Four SMs form what is known as a Graphics Processing Cluster (GPC), and NVIDIA drops the GTX 465's complement from four to three - enough for 12 working SMs. GeForce GTX 465, however, keeps the clocks at a GTX470-matching 607MHz/1,215MHz. The end result is computational performance which is over 20 per cent lower than GTX 470's.
Memory-bandwidth snip
Another obvious snip comes in the form of lower memory bandwidth. NVIDIA accomplishes this in two ways. Firstly, the effective memory speed is reduced by four per cent or so, down from 3,348MHz to 3,206MHz. This reduction is coupled with the use of a narrower memory-bus, down from 320-bits to 256-bits - or, pragmatically, a removal of a 64-bit memory partition. Combine the two together and the GTX 465's potential memory-bandwidth is reduced from 133.9GB/s to 102.6GB/s.
ROP reduction
A narrower memory-bus means fewer raster backends (ROPs), dropping from 40 on the GTX 470 to 32 on the new GPU. ROP performance predicates the gigapixel/s throughput and, more importantly, the general effectiveness of running anisotropic filtering and antialiasing.

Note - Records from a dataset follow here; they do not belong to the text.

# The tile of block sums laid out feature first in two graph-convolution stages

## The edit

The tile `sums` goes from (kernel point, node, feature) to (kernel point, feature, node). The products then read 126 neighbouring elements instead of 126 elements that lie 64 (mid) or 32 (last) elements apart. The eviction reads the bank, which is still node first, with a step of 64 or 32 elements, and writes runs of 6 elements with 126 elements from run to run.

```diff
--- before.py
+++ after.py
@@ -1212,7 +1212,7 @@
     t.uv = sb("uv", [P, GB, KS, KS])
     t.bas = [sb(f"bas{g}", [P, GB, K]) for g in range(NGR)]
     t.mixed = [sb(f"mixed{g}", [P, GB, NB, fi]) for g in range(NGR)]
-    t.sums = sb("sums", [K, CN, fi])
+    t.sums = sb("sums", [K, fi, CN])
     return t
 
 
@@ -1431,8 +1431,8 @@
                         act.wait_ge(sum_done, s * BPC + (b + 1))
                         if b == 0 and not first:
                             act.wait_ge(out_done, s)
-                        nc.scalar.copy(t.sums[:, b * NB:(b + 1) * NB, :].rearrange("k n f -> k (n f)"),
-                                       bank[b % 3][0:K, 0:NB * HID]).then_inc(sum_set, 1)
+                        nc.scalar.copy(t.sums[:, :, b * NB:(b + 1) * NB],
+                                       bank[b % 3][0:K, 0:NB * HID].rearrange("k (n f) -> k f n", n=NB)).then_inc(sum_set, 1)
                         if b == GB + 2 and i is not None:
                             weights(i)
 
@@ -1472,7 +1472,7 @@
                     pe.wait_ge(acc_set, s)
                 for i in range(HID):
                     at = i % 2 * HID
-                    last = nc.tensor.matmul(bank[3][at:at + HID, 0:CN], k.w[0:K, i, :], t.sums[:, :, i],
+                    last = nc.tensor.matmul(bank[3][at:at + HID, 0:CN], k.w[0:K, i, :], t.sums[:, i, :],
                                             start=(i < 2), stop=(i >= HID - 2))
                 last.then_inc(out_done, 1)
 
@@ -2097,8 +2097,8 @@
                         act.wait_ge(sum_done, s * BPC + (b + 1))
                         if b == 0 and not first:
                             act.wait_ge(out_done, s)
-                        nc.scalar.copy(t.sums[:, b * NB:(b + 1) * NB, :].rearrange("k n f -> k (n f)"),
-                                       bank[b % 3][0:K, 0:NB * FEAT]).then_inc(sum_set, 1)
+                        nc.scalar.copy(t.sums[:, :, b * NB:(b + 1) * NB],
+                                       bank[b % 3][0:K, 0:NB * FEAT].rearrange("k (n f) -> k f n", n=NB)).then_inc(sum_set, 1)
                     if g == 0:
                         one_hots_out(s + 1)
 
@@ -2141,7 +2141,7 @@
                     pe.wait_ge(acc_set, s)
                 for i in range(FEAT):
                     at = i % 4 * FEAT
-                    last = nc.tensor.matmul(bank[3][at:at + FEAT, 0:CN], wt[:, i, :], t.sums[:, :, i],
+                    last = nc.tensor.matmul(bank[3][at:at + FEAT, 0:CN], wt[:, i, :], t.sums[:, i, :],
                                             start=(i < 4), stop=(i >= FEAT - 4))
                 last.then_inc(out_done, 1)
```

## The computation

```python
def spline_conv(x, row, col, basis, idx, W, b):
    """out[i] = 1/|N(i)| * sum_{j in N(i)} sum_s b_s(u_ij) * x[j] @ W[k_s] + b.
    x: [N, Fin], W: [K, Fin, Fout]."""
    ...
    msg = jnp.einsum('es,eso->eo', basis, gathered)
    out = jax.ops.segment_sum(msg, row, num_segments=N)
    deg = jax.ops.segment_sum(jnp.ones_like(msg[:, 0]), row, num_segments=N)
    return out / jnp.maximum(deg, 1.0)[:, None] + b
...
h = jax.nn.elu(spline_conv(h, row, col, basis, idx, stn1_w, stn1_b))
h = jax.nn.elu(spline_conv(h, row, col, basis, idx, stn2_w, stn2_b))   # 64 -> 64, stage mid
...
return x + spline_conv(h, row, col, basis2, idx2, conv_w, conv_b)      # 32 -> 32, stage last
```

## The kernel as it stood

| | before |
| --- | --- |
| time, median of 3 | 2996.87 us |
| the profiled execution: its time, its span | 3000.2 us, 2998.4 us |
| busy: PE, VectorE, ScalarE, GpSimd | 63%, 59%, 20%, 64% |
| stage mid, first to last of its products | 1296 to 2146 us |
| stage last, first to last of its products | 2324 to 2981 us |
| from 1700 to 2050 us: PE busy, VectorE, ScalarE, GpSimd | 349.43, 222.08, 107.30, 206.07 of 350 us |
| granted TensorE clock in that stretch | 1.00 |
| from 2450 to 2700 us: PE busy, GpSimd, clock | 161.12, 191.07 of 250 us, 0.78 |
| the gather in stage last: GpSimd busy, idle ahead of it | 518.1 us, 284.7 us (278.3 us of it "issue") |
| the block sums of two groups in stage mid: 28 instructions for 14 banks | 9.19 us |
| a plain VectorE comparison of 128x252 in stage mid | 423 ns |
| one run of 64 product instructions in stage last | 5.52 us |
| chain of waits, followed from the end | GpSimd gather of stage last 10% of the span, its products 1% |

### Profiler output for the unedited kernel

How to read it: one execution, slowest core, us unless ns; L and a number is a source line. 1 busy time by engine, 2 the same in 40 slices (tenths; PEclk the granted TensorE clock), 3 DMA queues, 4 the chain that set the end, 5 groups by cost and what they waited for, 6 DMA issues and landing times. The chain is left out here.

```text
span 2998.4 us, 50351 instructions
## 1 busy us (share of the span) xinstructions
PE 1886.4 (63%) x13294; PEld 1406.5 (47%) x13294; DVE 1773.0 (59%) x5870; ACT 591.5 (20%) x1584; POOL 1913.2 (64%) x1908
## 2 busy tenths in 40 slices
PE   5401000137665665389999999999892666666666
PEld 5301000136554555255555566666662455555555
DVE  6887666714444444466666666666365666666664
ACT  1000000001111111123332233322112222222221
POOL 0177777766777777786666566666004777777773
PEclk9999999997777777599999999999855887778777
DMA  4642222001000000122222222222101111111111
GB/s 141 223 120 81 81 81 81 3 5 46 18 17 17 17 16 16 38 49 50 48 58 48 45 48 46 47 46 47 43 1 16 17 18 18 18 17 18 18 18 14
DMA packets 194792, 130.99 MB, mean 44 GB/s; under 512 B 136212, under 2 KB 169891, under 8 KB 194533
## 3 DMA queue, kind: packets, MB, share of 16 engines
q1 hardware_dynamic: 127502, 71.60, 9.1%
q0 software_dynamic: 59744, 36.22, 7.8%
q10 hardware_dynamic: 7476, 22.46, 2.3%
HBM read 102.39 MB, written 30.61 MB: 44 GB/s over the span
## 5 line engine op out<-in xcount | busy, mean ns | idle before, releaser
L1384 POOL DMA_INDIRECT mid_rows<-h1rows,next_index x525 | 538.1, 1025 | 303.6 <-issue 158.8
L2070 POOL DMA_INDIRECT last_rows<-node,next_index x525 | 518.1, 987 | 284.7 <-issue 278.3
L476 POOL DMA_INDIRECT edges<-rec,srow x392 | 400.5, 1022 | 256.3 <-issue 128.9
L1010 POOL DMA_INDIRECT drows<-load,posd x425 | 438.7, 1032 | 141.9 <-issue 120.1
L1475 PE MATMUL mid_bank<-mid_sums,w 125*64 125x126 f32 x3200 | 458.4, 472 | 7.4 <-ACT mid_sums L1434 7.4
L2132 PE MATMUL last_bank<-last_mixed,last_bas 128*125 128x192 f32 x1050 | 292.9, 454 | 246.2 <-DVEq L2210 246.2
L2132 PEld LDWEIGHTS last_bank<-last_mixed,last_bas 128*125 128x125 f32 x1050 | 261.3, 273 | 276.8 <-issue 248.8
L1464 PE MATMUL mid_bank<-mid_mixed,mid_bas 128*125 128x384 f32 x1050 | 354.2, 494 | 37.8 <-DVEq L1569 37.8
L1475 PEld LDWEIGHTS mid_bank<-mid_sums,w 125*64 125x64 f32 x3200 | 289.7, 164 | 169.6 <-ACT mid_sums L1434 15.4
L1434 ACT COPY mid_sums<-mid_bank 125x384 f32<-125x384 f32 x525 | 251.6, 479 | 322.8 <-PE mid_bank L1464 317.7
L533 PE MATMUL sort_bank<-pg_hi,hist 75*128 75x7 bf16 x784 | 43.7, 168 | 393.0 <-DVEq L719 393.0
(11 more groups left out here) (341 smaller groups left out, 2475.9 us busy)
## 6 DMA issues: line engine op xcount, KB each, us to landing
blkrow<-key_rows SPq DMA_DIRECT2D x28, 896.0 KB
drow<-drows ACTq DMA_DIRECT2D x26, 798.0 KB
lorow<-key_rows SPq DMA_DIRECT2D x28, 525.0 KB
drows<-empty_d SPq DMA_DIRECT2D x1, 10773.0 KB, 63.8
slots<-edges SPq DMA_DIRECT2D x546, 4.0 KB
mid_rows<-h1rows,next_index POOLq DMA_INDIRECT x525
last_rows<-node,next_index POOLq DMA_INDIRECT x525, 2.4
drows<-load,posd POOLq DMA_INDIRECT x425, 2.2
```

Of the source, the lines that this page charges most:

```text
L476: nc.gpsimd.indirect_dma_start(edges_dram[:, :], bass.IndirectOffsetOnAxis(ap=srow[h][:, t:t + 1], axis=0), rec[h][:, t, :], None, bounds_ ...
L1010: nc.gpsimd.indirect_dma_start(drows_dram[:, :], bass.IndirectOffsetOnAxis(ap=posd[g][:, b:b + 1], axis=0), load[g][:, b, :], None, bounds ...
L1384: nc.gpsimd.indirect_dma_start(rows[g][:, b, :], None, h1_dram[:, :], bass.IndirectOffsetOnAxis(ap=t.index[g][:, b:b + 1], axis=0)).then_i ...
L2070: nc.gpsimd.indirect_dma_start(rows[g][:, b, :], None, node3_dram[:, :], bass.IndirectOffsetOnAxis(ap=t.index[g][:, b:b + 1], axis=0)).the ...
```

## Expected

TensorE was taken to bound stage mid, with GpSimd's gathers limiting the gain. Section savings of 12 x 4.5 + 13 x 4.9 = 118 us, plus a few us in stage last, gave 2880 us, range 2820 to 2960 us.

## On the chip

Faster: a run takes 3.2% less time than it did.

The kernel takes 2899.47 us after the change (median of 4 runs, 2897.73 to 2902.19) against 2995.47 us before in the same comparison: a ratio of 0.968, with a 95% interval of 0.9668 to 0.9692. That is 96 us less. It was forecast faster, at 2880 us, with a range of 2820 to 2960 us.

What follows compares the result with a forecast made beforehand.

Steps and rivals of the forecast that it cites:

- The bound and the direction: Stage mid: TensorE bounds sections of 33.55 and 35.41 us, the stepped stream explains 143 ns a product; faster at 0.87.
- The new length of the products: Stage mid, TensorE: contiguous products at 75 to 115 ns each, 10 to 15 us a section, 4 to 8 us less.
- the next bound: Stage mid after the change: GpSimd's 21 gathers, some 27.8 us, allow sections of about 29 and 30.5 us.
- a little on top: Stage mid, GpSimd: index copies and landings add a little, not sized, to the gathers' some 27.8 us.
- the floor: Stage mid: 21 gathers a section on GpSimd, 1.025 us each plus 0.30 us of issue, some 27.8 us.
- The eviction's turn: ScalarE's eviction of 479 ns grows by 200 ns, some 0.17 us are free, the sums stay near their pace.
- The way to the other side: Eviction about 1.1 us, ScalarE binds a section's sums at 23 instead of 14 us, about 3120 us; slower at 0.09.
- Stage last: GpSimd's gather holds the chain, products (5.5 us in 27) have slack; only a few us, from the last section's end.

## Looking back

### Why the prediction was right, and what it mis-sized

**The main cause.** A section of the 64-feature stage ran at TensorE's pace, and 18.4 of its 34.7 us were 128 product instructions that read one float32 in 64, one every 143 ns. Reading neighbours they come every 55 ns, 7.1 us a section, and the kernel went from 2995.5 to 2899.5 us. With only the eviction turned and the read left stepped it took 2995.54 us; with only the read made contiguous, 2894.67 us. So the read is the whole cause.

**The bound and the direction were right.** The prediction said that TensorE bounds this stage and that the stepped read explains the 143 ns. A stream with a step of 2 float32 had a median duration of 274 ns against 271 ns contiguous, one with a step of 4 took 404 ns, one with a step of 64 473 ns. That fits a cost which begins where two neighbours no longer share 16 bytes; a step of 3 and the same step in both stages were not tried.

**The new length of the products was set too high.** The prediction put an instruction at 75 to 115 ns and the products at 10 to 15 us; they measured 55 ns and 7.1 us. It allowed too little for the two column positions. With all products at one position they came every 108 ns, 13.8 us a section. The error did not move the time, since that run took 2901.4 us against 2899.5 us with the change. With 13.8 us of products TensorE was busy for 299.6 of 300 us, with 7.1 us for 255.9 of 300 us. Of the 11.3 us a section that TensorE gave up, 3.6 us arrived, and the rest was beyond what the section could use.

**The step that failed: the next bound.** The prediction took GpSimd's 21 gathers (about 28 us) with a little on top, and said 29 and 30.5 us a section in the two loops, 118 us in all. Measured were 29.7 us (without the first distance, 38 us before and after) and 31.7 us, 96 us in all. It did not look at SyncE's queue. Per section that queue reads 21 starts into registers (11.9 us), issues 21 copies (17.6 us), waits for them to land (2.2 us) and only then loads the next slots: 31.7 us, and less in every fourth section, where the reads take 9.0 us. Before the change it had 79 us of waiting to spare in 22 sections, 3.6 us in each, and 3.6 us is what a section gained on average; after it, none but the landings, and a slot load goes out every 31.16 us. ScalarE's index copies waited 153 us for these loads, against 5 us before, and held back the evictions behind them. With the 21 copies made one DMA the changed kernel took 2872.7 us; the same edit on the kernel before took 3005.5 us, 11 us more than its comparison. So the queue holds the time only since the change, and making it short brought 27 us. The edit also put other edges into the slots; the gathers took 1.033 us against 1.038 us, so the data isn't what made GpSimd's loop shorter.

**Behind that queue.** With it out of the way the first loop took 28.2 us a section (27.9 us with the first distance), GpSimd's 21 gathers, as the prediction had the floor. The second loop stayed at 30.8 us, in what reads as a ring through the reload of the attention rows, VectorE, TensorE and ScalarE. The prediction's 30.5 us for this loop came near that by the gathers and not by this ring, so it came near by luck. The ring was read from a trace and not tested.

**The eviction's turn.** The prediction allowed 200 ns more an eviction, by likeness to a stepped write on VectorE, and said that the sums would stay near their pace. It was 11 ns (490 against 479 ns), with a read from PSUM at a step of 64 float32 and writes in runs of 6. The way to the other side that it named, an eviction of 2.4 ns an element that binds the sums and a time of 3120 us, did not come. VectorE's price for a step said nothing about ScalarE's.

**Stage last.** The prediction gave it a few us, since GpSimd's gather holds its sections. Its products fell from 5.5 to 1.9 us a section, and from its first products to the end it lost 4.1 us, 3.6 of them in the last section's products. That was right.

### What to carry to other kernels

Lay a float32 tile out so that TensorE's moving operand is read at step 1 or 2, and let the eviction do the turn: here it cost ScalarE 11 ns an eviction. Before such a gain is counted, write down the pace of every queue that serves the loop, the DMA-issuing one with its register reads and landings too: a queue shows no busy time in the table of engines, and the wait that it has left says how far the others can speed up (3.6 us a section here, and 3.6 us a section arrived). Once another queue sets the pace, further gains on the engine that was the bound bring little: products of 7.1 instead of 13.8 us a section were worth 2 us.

Ceteris paribus, the lower the ROPs/memory bandwidth, the lower the IQ performance, especially at high resolutions.
Probable performance
The numbers suggest that GeForce GTX 465 will provide around 80 per cent of the performance exhibited by the GTX 470. Our previous numbers show that GTX 470 offers some 10 per cent extra performance over ATI's HD 5850 GPU when evaluated over five games, so the GTX 465 vs. Radeon HD 5850 fight will be interesting, particularly as both are priced at similar levels.
Summary
NVIDIA's harvested the big GTX 400-series die for all it's worth with the GTX 465. Snipping performance-enhancing features across the board, NVIDIA is enabling partners to produce retail cards that will compete against the Radeon HD 5850 on an equal price footing.